Work required: Check the lines of the listing below for the word "append", and state only how many have it.

(Beginning of Exercise data)

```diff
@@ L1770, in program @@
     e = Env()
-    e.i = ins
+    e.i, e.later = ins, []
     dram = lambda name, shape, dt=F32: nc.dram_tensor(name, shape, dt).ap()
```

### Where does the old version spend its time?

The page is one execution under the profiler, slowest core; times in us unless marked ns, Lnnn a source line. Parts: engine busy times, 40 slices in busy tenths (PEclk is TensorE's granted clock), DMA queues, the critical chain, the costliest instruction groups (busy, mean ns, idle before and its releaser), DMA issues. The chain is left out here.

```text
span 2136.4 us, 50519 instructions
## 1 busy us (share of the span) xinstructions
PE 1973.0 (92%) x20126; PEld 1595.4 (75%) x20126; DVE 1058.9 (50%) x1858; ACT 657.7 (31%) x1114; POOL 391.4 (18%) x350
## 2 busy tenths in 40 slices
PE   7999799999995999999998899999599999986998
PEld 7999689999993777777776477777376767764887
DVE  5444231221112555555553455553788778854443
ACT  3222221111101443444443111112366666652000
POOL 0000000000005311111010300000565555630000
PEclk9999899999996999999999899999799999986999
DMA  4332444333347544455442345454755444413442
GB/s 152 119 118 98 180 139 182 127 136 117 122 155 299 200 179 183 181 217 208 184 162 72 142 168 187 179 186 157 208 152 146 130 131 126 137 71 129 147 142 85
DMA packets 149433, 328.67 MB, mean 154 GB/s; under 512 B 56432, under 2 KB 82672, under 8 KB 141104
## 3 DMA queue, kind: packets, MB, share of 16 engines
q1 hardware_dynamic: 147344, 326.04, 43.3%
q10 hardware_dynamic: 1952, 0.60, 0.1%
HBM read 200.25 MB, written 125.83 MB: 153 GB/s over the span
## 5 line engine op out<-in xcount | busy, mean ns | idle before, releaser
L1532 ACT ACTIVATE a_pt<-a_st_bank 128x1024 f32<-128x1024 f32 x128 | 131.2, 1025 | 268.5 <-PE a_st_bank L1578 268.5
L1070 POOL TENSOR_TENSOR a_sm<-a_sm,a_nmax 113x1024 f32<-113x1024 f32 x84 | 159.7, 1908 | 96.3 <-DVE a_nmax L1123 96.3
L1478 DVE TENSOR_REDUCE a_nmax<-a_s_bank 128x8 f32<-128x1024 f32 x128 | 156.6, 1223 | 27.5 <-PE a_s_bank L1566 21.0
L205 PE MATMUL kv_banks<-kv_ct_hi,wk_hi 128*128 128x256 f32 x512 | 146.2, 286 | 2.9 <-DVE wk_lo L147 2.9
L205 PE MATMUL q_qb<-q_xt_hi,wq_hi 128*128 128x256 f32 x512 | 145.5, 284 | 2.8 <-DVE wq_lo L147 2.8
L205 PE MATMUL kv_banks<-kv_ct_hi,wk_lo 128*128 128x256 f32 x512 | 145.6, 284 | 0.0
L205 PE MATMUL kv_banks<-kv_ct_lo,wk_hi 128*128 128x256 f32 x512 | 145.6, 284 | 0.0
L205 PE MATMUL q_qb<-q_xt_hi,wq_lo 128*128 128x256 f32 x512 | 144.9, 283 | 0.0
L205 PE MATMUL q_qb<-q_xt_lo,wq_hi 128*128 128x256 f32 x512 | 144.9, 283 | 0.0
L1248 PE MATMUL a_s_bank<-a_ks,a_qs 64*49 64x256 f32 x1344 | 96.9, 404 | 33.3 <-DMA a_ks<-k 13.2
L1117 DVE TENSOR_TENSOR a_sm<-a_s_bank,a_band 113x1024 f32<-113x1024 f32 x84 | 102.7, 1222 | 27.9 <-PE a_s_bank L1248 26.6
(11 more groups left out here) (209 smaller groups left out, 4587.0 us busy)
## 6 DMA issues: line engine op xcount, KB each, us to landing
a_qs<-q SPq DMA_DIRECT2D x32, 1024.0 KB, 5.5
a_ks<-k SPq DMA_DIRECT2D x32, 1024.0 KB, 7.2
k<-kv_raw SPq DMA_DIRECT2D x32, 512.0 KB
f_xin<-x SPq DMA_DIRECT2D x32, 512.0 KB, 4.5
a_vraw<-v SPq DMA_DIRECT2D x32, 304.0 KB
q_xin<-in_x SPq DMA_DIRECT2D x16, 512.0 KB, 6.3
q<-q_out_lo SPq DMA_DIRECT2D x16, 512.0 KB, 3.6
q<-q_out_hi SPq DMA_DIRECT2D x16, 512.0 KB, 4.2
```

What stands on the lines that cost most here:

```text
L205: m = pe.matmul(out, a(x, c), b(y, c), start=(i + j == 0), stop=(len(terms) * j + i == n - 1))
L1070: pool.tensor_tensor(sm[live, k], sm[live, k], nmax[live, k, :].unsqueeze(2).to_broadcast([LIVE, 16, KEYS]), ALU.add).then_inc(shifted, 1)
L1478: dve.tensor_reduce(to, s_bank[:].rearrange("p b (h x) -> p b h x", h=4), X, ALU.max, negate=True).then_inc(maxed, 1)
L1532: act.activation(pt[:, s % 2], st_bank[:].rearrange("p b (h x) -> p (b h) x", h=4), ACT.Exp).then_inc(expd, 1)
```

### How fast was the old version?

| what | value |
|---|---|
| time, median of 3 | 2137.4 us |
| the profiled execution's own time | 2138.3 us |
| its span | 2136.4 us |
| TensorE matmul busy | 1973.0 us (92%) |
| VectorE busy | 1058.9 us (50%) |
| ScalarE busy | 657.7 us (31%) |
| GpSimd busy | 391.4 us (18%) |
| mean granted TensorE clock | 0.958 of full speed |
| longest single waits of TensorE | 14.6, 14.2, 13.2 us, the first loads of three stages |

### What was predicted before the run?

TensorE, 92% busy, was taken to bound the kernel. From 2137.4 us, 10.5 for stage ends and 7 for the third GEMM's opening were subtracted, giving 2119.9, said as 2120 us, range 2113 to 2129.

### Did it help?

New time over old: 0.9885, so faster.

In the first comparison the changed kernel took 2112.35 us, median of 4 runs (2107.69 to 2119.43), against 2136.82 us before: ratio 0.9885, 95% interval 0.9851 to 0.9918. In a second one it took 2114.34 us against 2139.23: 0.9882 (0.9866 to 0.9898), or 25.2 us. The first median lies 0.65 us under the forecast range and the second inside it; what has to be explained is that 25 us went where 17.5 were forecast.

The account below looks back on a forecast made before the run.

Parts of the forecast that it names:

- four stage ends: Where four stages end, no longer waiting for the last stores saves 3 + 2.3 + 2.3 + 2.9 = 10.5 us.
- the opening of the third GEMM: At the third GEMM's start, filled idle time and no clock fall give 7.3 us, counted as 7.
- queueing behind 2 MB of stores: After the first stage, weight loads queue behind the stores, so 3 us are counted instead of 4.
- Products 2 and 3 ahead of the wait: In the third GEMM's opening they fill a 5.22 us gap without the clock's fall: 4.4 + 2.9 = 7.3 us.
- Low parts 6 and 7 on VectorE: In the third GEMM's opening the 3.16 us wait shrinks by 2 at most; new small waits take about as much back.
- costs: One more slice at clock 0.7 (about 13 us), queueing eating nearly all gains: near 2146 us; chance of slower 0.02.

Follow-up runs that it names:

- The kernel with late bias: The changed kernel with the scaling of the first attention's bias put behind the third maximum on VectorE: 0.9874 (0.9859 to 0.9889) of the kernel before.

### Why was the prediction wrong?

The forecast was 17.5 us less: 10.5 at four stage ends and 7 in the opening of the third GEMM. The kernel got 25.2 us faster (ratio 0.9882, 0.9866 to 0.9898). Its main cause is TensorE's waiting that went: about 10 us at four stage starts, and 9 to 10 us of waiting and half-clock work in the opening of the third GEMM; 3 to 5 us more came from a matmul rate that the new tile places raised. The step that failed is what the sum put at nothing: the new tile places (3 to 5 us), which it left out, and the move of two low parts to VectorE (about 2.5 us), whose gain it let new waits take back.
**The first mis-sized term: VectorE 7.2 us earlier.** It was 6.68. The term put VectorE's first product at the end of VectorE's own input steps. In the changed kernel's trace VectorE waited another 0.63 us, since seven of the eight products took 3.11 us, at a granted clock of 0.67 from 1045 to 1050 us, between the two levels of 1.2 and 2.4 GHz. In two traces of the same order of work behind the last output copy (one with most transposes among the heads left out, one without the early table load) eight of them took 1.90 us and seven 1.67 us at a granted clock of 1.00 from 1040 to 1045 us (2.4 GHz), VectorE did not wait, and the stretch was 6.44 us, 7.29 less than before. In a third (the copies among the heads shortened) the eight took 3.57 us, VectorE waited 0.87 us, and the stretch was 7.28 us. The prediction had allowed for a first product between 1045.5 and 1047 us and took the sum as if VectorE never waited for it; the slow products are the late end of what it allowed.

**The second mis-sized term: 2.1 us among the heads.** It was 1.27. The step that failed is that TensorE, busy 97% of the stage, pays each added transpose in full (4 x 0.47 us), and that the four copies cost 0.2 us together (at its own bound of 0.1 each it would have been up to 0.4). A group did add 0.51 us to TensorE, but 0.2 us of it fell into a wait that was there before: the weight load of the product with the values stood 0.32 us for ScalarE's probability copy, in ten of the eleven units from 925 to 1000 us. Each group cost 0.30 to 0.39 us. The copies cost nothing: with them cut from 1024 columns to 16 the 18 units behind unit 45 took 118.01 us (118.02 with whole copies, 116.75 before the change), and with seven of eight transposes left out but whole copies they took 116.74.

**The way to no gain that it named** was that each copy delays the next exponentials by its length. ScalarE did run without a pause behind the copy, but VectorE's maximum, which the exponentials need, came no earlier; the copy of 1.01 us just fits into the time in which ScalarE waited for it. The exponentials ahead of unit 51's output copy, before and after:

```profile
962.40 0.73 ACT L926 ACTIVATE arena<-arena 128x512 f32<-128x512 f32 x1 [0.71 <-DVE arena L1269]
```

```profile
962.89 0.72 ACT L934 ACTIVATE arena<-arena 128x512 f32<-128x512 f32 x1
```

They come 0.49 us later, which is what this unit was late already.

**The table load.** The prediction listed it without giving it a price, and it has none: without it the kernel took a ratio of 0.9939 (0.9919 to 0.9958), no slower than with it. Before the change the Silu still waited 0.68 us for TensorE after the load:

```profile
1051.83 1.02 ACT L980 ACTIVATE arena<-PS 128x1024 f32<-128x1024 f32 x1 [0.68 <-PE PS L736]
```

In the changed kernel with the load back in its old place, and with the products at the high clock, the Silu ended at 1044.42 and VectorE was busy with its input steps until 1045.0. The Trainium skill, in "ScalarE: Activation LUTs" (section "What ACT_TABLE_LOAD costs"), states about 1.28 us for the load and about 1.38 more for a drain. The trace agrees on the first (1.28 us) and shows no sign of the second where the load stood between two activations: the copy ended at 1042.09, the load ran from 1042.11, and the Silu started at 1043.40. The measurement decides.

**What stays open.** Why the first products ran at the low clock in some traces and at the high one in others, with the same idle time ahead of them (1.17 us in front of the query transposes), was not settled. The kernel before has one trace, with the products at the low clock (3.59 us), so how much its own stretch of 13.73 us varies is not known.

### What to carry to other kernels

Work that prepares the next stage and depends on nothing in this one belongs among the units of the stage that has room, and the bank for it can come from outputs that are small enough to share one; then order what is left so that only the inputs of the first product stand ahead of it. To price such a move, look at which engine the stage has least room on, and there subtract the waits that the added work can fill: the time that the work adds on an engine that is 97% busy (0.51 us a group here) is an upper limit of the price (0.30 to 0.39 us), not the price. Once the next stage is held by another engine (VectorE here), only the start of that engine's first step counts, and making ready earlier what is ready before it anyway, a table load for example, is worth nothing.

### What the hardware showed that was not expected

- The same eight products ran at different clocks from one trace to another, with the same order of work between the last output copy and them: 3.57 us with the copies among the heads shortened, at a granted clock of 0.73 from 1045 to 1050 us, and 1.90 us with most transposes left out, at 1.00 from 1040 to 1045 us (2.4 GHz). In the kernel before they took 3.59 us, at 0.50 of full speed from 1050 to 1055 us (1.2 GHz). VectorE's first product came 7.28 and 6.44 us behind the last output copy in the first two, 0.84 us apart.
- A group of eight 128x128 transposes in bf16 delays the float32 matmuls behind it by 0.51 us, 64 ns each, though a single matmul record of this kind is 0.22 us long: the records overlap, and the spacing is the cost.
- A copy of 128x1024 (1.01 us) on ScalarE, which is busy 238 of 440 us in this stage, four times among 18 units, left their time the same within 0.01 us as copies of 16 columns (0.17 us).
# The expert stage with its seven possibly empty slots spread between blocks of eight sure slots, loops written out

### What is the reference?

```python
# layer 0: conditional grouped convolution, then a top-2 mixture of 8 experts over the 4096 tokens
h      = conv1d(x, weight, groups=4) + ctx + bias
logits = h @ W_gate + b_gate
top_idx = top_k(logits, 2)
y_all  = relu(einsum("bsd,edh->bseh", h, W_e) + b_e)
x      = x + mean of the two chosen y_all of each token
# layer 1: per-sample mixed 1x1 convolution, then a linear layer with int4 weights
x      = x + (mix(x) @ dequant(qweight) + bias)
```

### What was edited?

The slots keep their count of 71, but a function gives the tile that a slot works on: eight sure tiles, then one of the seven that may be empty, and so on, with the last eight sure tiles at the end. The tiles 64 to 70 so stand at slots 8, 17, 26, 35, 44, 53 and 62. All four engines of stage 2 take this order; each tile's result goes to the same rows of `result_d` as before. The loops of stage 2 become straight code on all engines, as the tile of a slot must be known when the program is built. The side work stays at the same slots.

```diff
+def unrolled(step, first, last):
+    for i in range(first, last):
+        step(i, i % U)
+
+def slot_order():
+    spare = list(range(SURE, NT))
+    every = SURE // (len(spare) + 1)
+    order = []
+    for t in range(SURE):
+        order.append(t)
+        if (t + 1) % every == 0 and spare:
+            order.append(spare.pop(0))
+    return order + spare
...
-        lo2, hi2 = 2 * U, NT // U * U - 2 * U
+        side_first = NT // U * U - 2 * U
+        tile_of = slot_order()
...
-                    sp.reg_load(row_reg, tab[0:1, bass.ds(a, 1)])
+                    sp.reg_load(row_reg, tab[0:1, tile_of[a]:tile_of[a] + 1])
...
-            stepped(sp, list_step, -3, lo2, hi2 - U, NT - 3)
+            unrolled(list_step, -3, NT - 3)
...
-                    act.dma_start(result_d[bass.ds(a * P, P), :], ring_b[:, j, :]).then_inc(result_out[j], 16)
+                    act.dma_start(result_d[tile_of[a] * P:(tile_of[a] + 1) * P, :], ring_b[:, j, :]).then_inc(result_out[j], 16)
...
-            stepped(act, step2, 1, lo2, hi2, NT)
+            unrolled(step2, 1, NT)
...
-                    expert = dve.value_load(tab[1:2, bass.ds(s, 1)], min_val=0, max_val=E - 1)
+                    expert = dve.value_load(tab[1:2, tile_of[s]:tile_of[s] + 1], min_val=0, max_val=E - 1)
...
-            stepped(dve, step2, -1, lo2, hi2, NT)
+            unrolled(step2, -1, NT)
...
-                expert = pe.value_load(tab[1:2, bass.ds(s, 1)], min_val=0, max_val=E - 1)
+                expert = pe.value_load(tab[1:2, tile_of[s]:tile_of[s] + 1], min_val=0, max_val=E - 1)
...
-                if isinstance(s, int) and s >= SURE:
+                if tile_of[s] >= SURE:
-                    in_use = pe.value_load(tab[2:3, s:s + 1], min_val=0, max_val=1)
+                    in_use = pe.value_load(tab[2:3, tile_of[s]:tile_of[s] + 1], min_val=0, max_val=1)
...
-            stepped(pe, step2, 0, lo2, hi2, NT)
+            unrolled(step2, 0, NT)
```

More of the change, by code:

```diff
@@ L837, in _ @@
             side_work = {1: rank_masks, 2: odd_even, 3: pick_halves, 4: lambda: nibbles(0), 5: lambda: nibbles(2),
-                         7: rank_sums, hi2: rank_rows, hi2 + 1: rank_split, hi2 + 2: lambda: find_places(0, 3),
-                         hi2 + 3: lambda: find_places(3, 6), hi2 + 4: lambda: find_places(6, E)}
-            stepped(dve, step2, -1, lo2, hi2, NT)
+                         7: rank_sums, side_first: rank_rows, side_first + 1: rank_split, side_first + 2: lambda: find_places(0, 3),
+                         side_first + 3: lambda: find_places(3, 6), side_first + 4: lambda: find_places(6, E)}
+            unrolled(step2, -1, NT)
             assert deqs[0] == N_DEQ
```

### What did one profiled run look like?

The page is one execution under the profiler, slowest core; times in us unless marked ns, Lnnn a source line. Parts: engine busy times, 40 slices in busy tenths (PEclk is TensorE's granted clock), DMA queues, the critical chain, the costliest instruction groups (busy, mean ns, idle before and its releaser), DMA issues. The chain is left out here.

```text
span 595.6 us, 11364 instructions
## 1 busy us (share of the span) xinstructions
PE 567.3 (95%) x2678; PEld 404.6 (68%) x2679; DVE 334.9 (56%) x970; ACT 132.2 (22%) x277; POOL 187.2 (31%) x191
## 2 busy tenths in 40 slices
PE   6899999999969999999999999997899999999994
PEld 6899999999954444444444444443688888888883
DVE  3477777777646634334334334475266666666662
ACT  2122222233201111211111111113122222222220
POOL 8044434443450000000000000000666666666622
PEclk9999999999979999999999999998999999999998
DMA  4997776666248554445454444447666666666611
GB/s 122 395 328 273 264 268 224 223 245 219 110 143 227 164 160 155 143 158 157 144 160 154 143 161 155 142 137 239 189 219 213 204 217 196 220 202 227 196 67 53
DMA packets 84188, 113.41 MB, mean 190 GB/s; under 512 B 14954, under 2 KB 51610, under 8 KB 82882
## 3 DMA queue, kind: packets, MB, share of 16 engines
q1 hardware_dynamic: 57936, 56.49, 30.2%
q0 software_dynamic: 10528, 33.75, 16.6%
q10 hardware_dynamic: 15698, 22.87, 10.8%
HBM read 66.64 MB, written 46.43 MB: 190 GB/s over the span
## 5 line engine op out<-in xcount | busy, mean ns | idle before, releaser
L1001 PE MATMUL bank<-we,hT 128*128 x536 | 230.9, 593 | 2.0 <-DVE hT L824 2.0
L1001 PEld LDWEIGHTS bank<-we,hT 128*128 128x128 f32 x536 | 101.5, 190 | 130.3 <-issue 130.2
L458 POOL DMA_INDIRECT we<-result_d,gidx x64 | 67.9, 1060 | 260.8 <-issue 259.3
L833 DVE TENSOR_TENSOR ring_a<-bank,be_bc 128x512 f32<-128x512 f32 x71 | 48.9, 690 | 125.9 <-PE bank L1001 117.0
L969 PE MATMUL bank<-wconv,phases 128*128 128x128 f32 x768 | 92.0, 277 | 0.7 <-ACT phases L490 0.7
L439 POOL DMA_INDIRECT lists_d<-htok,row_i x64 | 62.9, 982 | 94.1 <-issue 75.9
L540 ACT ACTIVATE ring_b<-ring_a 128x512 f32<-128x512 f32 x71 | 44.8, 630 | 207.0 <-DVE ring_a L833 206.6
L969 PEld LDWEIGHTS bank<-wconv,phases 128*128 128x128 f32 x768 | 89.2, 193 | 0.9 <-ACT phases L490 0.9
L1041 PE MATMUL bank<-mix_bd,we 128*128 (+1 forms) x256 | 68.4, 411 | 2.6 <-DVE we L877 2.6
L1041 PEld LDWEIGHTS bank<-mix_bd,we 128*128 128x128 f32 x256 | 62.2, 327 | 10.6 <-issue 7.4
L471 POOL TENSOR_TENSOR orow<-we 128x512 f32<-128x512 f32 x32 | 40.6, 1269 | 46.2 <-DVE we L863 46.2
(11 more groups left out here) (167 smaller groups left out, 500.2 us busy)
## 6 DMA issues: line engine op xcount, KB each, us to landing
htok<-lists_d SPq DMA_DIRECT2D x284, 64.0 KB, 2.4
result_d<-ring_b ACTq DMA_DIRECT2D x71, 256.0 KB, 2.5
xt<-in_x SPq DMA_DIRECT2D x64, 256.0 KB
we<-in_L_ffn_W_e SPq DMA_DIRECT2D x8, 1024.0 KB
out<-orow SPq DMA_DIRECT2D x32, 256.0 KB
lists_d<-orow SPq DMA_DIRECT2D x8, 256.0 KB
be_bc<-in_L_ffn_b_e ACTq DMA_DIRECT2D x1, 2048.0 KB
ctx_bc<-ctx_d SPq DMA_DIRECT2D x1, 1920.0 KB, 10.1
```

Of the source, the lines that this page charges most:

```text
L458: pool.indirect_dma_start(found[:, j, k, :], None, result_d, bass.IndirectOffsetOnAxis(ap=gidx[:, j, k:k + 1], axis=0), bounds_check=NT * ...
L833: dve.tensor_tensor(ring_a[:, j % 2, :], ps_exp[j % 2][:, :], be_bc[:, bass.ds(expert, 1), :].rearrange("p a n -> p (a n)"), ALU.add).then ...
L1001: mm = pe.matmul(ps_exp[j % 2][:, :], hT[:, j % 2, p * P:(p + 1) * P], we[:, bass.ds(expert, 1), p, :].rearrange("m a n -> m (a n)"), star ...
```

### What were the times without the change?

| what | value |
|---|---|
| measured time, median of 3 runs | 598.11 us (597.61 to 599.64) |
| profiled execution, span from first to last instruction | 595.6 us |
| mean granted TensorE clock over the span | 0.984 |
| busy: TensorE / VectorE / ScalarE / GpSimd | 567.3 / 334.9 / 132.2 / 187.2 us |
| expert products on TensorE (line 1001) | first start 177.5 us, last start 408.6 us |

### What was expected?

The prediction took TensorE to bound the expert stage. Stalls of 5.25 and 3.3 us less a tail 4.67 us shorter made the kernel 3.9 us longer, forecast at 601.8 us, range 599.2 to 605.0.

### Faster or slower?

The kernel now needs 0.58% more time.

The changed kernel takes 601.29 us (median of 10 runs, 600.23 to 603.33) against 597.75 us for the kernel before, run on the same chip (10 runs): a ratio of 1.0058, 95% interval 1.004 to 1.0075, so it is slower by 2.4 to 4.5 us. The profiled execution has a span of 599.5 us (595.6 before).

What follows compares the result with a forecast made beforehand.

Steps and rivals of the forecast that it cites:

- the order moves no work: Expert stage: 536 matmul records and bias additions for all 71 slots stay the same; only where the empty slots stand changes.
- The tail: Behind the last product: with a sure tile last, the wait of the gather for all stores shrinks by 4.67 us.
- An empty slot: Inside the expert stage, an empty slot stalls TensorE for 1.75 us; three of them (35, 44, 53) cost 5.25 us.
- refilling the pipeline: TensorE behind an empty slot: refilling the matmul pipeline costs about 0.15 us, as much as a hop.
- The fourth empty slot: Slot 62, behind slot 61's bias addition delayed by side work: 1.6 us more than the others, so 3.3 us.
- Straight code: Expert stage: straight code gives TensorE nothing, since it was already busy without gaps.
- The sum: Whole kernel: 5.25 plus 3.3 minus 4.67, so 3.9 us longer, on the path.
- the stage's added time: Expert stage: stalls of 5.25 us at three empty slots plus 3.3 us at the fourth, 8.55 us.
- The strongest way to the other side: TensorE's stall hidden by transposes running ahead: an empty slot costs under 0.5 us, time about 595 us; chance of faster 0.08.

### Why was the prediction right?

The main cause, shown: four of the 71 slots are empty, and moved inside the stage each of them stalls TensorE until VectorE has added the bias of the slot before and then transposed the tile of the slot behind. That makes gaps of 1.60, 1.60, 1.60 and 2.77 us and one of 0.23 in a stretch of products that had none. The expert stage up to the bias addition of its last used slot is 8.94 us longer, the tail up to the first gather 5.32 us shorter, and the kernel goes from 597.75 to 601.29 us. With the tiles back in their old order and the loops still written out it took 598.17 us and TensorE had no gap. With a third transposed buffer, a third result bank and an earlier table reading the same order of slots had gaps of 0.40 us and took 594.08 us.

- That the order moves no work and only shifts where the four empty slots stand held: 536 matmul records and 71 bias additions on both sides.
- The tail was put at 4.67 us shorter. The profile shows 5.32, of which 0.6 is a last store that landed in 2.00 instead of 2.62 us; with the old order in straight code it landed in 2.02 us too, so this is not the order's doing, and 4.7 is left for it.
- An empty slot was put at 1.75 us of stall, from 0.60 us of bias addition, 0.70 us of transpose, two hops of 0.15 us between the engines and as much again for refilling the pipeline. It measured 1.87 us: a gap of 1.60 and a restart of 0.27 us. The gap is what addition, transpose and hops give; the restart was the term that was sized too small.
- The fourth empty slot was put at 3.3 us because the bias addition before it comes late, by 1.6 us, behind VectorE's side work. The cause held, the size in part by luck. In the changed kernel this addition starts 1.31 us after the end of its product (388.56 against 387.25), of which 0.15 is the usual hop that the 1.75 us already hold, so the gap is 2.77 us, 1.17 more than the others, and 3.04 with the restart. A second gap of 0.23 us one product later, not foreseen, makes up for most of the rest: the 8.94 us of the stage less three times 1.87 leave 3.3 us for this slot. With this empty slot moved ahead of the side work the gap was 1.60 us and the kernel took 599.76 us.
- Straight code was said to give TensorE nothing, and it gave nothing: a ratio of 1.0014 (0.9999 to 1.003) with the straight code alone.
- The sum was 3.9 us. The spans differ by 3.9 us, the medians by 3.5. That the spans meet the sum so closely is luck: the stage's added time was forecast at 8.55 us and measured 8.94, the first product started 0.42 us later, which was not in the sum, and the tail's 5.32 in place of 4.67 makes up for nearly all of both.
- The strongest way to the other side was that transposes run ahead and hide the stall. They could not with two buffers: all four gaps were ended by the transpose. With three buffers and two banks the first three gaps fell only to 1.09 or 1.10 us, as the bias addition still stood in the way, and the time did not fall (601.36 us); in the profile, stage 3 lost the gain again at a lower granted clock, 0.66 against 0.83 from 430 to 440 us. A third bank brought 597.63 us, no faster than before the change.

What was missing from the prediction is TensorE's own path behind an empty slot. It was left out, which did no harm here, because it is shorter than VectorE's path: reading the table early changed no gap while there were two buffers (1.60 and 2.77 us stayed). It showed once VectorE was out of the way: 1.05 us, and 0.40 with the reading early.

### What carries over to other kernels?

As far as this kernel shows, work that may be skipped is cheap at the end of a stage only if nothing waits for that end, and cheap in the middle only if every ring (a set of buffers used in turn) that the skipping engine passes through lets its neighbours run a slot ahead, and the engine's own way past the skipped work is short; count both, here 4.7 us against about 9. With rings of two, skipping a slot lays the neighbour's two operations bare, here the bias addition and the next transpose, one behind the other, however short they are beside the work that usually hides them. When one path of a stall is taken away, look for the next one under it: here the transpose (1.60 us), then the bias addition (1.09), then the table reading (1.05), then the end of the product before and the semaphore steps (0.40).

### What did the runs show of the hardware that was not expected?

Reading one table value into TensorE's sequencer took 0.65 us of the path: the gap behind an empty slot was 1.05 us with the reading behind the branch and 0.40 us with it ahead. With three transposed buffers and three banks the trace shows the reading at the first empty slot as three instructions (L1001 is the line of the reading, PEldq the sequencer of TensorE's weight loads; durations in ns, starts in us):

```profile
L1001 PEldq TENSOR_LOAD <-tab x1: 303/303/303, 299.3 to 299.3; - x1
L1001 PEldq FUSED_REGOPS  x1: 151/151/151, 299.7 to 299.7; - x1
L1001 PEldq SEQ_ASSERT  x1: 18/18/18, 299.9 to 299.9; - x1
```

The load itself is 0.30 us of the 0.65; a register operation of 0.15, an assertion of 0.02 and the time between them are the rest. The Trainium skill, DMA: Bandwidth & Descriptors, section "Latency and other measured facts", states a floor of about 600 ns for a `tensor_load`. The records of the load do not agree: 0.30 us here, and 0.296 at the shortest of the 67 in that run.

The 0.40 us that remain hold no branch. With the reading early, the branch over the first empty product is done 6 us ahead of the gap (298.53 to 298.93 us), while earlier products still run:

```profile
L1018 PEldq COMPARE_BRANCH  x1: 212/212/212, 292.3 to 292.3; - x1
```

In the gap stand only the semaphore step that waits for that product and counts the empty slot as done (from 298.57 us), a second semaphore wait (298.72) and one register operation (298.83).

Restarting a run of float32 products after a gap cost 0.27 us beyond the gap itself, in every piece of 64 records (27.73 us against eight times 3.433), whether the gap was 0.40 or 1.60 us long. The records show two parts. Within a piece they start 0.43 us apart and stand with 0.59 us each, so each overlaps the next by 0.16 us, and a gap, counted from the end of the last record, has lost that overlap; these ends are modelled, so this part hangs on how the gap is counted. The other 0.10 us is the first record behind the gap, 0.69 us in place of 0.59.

(End of Exercise data)

Written answer: 2